Between poor weather in the Ivory Coast and the elimination of a fertilizer subsidy in Ghana, outputs are down. And despite climbing prices, cocoa still offers iffy incentives for farmers. According to the Financial Times, farmers see just 3% of the value of a chocolate bar; retailers and marketers reap more than half, and the rest goes to buyers, taxes, transport, storage, processors, and manufacturers.
What’s more, cocoa offers the lowest returns of a handful of commodities that grow in similar climates, such as coffee, sugar, and palm oil.

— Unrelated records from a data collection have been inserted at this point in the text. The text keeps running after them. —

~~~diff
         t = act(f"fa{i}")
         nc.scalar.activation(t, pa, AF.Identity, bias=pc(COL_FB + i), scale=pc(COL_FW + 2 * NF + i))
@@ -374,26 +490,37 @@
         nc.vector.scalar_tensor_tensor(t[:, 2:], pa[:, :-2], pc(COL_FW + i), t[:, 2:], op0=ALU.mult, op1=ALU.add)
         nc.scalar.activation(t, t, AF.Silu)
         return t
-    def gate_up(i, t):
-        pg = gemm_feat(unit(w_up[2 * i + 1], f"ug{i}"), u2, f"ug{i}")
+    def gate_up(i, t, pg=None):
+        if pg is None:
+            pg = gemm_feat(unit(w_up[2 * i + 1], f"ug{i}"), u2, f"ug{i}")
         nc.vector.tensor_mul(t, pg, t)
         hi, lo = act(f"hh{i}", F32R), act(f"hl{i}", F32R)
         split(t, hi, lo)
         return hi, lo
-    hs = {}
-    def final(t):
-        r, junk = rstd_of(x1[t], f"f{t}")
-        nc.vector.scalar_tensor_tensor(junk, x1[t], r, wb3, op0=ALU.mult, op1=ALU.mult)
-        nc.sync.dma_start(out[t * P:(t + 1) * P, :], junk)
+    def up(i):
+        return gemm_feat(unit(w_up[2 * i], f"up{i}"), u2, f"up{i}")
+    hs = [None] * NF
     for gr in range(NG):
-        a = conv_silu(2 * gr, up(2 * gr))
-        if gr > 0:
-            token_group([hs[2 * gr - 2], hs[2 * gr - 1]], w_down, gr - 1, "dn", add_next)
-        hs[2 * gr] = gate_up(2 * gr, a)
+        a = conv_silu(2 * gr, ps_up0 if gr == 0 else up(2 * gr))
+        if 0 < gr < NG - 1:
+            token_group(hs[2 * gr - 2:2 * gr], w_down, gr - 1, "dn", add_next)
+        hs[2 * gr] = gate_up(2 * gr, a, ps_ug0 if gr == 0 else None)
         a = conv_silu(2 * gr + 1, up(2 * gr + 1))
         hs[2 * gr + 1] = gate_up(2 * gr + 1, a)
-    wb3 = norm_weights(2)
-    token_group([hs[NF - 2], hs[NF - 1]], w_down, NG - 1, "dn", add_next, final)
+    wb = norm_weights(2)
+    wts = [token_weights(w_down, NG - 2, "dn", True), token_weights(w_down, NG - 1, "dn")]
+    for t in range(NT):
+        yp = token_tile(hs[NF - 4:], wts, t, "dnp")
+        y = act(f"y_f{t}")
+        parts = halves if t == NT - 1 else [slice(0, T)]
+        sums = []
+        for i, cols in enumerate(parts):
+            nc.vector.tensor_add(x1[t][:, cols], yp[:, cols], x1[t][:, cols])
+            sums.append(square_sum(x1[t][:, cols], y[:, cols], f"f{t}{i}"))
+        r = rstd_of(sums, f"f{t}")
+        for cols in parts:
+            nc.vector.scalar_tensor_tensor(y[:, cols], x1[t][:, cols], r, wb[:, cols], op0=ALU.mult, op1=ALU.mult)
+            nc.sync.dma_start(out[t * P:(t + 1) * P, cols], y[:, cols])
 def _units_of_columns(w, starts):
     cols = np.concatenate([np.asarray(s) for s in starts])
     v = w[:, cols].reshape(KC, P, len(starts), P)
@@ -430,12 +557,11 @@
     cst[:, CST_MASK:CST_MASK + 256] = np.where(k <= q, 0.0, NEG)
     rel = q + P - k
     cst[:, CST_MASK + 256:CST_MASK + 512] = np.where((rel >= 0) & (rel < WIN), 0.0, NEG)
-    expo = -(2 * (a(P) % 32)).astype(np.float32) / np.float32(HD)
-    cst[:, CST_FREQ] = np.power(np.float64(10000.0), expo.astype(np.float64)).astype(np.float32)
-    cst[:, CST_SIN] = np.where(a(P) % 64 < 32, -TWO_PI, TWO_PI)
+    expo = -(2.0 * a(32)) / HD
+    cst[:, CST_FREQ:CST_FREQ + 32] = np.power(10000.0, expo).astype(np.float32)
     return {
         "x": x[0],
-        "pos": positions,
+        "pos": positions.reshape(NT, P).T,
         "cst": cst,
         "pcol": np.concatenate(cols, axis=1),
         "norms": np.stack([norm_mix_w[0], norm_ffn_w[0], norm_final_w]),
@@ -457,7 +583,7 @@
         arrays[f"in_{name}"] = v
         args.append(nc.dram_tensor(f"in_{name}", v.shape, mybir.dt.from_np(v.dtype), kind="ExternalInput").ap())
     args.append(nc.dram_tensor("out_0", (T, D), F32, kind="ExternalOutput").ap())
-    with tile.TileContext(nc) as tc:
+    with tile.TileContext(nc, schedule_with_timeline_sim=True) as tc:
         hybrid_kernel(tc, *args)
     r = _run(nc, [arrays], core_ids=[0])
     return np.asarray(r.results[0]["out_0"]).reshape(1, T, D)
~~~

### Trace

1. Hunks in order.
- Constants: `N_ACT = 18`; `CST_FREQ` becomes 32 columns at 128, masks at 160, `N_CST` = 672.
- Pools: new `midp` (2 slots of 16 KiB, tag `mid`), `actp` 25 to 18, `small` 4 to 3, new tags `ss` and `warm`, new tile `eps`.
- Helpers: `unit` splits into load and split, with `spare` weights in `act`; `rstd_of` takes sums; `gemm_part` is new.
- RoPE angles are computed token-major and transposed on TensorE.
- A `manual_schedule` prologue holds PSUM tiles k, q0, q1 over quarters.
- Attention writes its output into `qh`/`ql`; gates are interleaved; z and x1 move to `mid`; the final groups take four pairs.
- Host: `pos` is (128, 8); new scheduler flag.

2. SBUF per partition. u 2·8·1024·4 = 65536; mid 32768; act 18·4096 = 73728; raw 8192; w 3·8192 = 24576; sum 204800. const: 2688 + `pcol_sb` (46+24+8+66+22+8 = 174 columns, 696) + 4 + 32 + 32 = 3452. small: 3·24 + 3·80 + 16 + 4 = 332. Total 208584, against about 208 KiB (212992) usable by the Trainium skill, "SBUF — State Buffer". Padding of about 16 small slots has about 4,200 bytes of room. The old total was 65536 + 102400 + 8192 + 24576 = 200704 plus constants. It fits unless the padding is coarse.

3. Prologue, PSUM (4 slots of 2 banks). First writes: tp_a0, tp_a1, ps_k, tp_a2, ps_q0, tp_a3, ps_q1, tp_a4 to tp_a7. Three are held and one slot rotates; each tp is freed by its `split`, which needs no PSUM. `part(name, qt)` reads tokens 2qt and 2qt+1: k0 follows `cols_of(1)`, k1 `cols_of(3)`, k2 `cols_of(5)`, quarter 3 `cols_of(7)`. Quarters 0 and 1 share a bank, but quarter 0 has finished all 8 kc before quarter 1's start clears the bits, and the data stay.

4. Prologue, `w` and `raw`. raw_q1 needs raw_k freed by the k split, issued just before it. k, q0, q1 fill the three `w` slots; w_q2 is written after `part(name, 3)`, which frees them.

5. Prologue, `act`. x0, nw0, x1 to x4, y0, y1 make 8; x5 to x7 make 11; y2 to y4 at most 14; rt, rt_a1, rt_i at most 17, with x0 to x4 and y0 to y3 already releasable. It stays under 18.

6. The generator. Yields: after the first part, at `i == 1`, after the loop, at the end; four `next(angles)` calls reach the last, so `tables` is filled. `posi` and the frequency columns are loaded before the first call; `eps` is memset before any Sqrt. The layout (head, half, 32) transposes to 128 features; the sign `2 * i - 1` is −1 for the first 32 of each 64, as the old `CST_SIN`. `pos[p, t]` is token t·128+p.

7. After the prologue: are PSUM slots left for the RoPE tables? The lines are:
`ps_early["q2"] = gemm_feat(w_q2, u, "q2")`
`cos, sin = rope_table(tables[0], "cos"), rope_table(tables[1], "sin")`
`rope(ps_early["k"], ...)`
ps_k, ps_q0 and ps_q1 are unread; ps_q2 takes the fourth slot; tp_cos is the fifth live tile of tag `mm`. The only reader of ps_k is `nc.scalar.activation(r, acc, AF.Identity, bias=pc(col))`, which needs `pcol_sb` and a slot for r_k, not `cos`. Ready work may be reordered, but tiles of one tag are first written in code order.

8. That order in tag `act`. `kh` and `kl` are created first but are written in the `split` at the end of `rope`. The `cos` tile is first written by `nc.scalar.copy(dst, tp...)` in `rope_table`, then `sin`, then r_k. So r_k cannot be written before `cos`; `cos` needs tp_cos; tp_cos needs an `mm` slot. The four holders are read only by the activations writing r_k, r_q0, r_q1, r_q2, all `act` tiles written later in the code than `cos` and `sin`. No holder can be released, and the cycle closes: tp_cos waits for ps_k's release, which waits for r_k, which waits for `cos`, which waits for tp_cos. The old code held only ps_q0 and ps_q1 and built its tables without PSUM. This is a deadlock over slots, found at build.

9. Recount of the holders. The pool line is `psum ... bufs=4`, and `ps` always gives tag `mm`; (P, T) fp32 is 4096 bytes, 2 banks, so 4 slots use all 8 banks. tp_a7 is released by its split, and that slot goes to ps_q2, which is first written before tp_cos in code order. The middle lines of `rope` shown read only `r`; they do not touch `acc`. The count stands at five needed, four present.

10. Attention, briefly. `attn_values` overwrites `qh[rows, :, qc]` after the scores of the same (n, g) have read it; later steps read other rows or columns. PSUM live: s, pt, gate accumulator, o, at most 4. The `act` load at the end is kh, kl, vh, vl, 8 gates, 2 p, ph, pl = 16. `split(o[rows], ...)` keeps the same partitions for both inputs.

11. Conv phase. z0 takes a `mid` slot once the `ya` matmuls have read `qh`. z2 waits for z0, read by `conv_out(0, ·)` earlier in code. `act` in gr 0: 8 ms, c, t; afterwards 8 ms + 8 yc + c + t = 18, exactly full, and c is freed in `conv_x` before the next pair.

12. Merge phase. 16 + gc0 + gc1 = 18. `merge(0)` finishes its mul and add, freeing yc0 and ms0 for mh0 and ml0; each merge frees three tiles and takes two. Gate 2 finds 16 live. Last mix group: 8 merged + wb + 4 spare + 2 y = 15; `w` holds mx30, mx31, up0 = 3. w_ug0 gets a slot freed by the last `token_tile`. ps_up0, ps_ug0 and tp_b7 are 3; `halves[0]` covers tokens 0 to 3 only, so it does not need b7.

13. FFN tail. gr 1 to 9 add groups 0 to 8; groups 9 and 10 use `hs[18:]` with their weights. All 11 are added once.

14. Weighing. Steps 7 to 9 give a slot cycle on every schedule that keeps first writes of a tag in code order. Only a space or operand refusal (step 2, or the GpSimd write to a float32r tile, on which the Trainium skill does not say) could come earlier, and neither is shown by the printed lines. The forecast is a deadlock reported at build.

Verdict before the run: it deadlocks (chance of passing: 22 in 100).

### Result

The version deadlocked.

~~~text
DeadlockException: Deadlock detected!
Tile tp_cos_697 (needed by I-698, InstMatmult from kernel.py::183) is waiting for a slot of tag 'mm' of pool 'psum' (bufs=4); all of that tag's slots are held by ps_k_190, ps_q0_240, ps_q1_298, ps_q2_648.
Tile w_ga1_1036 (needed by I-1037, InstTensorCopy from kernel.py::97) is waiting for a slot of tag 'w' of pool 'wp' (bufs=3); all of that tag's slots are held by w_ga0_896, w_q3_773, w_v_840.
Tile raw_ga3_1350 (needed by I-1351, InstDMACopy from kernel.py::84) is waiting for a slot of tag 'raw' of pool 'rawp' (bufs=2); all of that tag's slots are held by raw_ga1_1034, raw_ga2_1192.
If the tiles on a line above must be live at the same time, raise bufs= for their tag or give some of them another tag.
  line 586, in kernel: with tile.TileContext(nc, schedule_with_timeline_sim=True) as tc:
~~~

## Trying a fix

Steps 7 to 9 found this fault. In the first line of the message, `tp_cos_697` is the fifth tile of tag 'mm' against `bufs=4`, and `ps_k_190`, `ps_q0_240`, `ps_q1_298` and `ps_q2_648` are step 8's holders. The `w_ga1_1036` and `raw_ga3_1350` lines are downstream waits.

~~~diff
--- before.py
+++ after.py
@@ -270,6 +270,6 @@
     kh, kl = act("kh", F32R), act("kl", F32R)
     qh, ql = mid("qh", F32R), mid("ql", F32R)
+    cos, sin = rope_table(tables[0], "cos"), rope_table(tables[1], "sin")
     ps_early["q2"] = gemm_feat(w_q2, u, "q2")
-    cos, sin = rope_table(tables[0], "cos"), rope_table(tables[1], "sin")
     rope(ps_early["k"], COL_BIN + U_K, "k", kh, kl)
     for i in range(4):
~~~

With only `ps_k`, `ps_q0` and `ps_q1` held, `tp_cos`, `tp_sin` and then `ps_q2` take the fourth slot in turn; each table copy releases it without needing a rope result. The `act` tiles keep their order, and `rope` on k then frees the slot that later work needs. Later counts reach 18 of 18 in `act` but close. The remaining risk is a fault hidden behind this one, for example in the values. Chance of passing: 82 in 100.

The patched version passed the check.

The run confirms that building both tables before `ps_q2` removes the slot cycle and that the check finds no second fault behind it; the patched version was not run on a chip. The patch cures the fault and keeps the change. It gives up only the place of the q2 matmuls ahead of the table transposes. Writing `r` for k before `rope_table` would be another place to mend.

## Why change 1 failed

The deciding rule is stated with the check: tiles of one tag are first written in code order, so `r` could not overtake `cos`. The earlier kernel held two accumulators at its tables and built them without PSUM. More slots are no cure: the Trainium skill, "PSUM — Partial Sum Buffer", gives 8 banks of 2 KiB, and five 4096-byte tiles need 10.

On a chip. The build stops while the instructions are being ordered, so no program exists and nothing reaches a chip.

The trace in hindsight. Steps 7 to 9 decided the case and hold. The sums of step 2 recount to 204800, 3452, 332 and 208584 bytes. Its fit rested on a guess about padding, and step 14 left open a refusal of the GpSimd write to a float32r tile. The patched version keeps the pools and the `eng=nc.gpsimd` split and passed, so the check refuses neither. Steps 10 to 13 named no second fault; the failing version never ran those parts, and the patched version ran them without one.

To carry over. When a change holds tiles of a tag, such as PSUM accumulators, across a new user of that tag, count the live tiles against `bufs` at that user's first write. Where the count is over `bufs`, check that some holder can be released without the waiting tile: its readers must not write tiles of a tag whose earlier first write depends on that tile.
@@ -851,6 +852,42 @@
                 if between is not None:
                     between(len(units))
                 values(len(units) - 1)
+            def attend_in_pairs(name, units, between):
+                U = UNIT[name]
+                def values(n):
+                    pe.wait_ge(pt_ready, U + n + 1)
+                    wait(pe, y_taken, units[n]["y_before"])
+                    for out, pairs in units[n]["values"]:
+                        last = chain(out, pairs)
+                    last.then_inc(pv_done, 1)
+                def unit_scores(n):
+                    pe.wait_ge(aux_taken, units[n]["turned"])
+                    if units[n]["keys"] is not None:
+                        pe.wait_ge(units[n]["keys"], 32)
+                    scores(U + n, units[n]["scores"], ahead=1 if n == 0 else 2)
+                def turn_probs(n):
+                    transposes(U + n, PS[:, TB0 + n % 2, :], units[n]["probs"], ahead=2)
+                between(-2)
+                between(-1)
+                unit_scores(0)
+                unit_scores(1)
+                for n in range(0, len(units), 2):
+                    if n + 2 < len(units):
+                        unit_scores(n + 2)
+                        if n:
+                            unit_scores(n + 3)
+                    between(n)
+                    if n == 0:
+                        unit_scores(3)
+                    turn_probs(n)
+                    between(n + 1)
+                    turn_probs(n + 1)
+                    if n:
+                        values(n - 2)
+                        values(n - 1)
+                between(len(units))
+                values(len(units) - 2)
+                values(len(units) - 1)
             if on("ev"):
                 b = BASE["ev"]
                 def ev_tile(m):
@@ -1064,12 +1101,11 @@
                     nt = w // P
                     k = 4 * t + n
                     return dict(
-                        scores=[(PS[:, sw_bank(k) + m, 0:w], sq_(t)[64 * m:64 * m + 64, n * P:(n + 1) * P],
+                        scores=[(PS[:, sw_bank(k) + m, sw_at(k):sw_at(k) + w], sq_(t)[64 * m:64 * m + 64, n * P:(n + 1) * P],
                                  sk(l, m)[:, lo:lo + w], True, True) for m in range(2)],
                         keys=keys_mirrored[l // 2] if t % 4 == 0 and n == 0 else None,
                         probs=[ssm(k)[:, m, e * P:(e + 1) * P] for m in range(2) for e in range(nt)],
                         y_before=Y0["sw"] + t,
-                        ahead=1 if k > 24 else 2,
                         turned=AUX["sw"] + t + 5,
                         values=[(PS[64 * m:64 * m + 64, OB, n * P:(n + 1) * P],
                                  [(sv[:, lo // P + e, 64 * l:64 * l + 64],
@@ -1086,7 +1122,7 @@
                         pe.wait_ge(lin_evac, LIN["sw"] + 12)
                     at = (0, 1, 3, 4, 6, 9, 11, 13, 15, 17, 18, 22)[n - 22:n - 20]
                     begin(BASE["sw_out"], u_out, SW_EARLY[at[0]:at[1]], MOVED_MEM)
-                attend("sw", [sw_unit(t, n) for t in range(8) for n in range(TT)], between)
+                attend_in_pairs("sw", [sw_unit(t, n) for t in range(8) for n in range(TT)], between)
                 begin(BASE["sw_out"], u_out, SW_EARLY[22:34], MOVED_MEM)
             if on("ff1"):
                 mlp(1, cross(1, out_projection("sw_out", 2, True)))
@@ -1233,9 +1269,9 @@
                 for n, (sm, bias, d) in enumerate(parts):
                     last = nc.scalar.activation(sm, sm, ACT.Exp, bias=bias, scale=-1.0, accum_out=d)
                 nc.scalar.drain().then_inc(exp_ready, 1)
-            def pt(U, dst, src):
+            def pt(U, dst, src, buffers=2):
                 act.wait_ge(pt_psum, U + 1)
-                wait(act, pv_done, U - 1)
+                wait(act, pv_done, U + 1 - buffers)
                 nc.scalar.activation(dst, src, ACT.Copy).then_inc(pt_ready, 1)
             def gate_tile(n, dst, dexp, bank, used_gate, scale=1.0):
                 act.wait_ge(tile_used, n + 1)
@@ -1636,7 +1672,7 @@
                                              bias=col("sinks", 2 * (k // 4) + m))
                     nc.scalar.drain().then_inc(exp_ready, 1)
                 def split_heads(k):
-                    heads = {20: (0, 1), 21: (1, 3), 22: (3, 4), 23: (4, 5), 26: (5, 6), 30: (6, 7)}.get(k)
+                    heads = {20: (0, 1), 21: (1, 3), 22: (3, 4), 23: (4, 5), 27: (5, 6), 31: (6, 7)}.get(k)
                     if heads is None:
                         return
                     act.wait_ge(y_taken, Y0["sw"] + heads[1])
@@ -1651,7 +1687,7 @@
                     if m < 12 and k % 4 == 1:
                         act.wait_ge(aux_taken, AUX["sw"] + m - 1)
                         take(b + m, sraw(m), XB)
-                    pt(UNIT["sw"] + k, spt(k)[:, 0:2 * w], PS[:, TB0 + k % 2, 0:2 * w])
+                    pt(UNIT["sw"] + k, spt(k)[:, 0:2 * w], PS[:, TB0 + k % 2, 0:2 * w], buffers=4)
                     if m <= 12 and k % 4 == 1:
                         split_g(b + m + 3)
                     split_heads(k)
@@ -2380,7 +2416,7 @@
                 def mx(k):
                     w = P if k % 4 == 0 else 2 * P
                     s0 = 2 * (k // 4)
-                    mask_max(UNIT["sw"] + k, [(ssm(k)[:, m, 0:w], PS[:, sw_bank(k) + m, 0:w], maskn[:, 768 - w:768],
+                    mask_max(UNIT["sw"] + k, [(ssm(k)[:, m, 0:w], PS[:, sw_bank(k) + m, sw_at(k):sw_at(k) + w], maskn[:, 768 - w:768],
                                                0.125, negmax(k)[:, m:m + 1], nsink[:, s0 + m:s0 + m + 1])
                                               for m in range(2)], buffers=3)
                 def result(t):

The industry is ripe for a shift, and stakeholders are starting to take action. Several agricultural companies funded a research report that painted a picture of confectionary giants such as Nestle and Cadbury reliant on an archaic supply chain of vulnerable small-scale farmers. The Financial Times reported that six “agro-industrial upstream production projects” are already underway.
“Agro-industrial” may be hard to imagine for a crop that grows in the understory of tropical forests. But perhaps these will be large-scale versions of programs like those that the Rainforest Alliance, a nonprofit, have implemented—providing farmers with loans, seedlings, and training.
Where there’s a will, after all, there’s a way. And a $117-billion market says that the will to eat chocolate is very, very strong.